Groundhog Day is a peasant

Groundhog Day dictionary entry
The definition of Groundhog Day from Webster’s Unabridged Dictionary

For whatever it’s worth – Happy Groundhog Day!

But in reality, this so-called holiday is a waste of ink on calendars. How much stock should one really put in the prognostication of a furry little rodent? Regardless of whether he sees his shadow, there will be six more weeks of winter, no matter what, whether you live in Palm Springs, California or Fargo, North Dakota. It’ll be a different variety of winter depending on your location (for instance sunny and mild in Palm Springs and bitter cold in Fargo), but it will be winter just the same.

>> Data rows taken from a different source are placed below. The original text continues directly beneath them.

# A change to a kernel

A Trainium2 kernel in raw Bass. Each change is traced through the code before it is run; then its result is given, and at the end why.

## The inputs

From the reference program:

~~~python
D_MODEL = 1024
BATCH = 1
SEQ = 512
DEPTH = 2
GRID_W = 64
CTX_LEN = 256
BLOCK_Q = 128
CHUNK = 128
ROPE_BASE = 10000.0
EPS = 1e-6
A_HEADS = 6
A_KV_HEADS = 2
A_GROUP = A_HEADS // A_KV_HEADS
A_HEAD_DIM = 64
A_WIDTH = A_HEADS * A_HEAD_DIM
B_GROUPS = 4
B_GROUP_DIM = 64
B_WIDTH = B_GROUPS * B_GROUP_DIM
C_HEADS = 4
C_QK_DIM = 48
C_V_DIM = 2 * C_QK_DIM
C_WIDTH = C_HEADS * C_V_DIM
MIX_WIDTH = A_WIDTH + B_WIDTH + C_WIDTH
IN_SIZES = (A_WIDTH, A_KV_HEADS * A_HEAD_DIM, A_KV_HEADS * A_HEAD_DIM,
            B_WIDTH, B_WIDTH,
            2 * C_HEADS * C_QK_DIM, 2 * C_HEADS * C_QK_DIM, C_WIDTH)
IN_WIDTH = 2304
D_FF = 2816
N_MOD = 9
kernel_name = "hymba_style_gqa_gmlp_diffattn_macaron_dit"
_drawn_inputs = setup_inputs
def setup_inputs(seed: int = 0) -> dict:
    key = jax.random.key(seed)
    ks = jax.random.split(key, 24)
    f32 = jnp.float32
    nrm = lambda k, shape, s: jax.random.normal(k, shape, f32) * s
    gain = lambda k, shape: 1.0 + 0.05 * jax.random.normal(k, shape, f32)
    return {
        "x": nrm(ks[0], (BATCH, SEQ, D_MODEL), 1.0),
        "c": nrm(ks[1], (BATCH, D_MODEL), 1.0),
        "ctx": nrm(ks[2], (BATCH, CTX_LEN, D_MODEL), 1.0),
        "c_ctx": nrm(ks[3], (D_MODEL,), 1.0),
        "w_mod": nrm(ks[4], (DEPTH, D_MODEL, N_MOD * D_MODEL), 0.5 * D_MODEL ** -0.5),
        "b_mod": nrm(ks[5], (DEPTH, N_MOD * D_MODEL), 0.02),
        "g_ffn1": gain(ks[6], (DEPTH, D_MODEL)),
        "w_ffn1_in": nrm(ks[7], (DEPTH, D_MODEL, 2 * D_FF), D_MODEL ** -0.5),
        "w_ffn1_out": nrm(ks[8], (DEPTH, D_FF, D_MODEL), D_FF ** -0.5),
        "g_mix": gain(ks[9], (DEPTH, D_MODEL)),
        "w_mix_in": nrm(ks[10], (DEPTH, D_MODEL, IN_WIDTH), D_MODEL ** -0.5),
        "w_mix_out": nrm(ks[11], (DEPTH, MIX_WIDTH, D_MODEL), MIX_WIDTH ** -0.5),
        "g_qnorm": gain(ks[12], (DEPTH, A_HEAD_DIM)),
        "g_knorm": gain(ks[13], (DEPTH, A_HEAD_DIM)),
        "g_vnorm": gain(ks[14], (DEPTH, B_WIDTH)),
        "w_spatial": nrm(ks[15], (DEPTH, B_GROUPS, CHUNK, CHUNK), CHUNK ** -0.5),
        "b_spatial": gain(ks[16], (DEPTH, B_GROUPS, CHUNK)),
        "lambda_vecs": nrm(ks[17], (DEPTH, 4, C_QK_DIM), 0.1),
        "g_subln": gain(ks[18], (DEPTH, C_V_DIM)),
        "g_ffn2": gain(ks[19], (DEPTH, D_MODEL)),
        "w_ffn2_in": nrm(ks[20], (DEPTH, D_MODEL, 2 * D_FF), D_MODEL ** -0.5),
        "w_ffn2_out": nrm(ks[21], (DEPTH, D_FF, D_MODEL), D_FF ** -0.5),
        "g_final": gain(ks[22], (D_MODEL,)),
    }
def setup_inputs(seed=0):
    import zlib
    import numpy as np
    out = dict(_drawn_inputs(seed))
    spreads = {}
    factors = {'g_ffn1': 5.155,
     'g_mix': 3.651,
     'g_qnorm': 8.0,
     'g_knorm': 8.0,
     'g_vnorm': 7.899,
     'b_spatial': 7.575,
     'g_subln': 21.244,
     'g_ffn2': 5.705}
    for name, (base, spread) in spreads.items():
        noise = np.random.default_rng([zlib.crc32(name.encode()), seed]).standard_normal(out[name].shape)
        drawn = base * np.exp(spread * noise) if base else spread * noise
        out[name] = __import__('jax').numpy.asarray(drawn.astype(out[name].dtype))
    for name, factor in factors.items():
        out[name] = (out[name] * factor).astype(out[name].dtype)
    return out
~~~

The movie of the same name is better than the holiday, I would argue. The 1993 Bill Murray classic will never lose its luster. How can you go wrong with a movie in which the main character electrocutes himself in a bathtub then later drives off a cliff in a truck (with the furry little rodent in the cab with him, incidentally) only to somehow reincarnate himself the next morning, waking up to the same ol’ Sunny and Cher song both times? The movie also educated Americans about the holiday. Before the movie came out, how many of you knew there was a groundhog named Punxsutawney Phil who is the prognosticating rodent of record when it comes to the holiday? I know I didn’t. Additionally, how many other movies have provided Americans with new lexicon, in this case a phrase that is almost universally understood when a day one has experienced felt just the same as the previous day (and the day before it . . .). I’ve said, and thought on numerous occasions, “This day feels like Groundhog Day.” C’mon, I know many of you have felt the same, right?

Anyway, in my estimation, if I were to rank the holidays in order of importance, Groundhog Day would be at or near the bottom. It would be a peasant.

I actually did take a page out of this blog’s namesake and wrote a poem (included below) a while back ranking holidays by their commercialism and popularity. While the poem doesn’t include Groundhog Day, just imagine it before or after Columbus Day, because that’s where it should be.

And once again, Happy Groundhog Day. May you have six more weeks of the variety of winter your region is bound to experience no matter if a groundhog in Pennsylvania sees its shadow or not.

Holiday Hierarchy

By Reuben Wadsworth

If the holidays formed a monarchy

Christmas would be king

music and movies spew from it

like an effervescent spring

 

Its commercialism is unreal

a downright modern scourge

arriving earlier every year

in need of a massive purge

 

Its major theme is light

emanating from up above

A symbol of hope and faith

and unconditional love

 

While its sentiments are pure

as honey or morning dew

on its gilded surface

lies a facade that is untrue

 

Halloween would be its queen

proof that opposites attract

since darkness is its major theme

an undisputable fact

 

Consumers are also a force that drives

Halloween’s grandiose tale

of witches, ghosts and monsters,

undead and freakishly pale

 

Buying costumes and candy

to satisfy their young

who parade the streets like vultures

seeking sweet carcasses far-flung

 

Valentine’s Day would be the prince

and first in line for the throne

the purchase of chocolate and roses

at the heart of this day love is shown

 

Easter would be a princess

second in the pecking order

with consumers rabid for eggs

on a timetable that’s a little shorter

 

The dukes would be three days

Memorial, July 4th,  and Labor

They tend to make big bangs

the start, middle and end of a warmer phase

 

Merchandise for these is sparser

than the aforementioned four

instead they breed parades and barbecues

with less time spent at the store

 

Thanksgiving would be a step child

perhaps third in line, if that

forgotten between its neighbors

eating without worrying about the fat

 

New Years would be an in-law

riding the coattails of Green and Red

with its resolutions quickly broken

while vices are well fed

 

MLK and Presidents days would be gentlemen

days off with little at stake

restful without much tradition

like checkpoints before Spring Break

 

St. Patricks and April Fools, court jesters

days for our mere pleasures

wearing green and playing jokes

their merchandise, hardly treasures

 

Columbus Day would be a peasant

Rarely mentioned and no day off

The accomplishments of its namesake

These days can elicit a scoff

 

An American holiday for a man

who never touched foot on U.S. soil

whose brash and haughty actions

could easily make blood boil

 

Each holiday brings its joy or pain

its setbacks, memories, and dreams

whatever your king, queen, or peasant

may most of your holidays be pleasant

WRITER’S NOTE: Wadsworth Longfellow will make it a tradition to provide a special blog entry with commentary on every holiday, beginning today with Groundhog Day.